Conus jourdani
- Conservation status: Data Deficient (IUCN 3.1)

Scientific classification
- Kingdom: Animalia
- Phylum: Mollusca
- Class: Gastropoda
- Subclass: Caenogastropoda
- Order: Neogastropoda
- Superfamily: Conoidea
- Family: Conidae
- Genus: Conus
- Species: C. jourdani
- Binomial name: Conus jourdani da Motta, 1984
- Synonyms: Conus (Lautoconus) jourdani da Motta, 1984 · accepted, alternate representation; Varioconus jourdani (da Motta, 1984);

= Conus jourdani =

- Authority: da Motta, 1984
- Conservation status: DD
- Synonyms: Conus (Lautoconus) jourdani da Motta, 1984 · accepted, alternate representation, Varioconus jourdani (da Motta, 1984)

Species of sea snail

Conus jourdani is a species of sea snail, a marine gastropod mollusk in the family Conidae, the cone snails and their allies.

Like all species within the genus Conus, these snails are predatory and venomous. They are capable of stinging humans, therefore live ones should be handled carefully or not at all.

==Distribution==
This species occurs in the Atlantic Ocean off St. Helena. The minimum recorded depth is 0 m. Maximum recorded depth is 0 m.

== Description ==
The maximum recorded shell length is 30.2 mm. The shell is moderately small, solid, compact, broad, and ventricosly conical shell. The sides of the last whorl are straight and convex below the shoulder, which is rounded. The spire is moderately elevated with a straight profile. The surface of the last whorl is smooth above the base. The spiral whorls are usually convex, covered with very fine arcuate radial hairlines.
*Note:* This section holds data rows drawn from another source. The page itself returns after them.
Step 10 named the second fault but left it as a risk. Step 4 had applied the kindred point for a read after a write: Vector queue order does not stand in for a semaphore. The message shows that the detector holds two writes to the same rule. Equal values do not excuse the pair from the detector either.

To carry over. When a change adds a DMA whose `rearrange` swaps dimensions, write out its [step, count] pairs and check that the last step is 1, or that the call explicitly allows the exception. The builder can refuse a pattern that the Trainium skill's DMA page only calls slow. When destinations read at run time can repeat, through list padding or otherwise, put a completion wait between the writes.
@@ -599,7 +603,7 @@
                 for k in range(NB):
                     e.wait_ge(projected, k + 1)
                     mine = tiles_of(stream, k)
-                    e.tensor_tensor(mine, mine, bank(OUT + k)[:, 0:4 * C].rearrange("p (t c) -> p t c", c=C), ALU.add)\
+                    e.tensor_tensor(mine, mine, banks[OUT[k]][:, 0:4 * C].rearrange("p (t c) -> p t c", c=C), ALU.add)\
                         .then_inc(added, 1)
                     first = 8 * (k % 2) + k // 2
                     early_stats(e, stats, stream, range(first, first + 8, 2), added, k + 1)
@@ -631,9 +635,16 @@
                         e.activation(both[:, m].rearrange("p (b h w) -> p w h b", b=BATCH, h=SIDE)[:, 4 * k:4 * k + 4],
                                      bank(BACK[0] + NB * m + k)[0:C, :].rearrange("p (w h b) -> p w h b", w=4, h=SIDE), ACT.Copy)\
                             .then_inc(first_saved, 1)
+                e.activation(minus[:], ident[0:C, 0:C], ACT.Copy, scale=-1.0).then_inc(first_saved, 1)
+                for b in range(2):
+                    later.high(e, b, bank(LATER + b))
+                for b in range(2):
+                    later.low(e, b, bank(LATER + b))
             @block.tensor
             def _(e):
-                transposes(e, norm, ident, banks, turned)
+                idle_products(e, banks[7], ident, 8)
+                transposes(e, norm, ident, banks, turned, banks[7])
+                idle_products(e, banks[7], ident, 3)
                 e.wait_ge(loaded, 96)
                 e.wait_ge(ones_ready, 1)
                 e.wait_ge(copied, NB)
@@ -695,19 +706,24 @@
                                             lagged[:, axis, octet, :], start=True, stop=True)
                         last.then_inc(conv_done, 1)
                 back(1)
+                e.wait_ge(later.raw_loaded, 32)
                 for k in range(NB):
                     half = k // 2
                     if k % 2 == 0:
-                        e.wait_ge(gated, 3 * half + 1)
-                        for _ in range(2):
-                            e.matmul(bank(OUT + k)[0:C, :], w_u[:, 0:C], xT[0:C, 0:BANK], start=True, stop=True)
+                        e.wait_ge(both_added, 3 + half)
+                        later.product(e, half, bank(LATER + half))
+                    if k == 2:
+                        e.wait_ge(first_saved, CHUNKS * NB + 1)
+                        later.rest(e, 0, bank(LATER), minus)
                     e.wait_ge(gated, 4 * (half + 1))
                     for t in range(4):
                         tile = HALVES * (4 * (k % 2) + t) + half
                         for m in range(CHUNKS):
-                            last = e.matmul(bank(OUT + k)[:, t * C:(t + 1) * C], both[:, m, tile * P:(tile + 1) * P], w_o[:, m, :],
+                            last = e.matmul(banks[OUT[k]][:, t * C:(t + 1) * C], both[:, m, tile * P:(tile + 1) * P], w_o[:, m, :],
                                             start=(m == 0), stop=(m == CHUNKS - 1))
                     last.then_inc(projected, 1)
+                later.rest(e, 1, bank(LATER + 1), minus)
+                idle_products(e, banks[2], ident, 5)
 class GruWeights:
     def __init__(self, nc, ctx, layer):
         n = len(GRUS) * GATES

Cords are absent while the protoconch is assumed to be paucispiral. The colour of the shell is bluish-white with a variable number of patterned zones below the shoulder. The spire whorls usually exhibit brown or orange-brown blotches. The aperture is purplish-white in the inside, with the internal margin of the lip stained purple interrupted by two narrow white bands, one at the shoulder and the other at the lower third. The periostracum is pale yellow and translucent. The opurculum is small and elongated typical of a varioconus.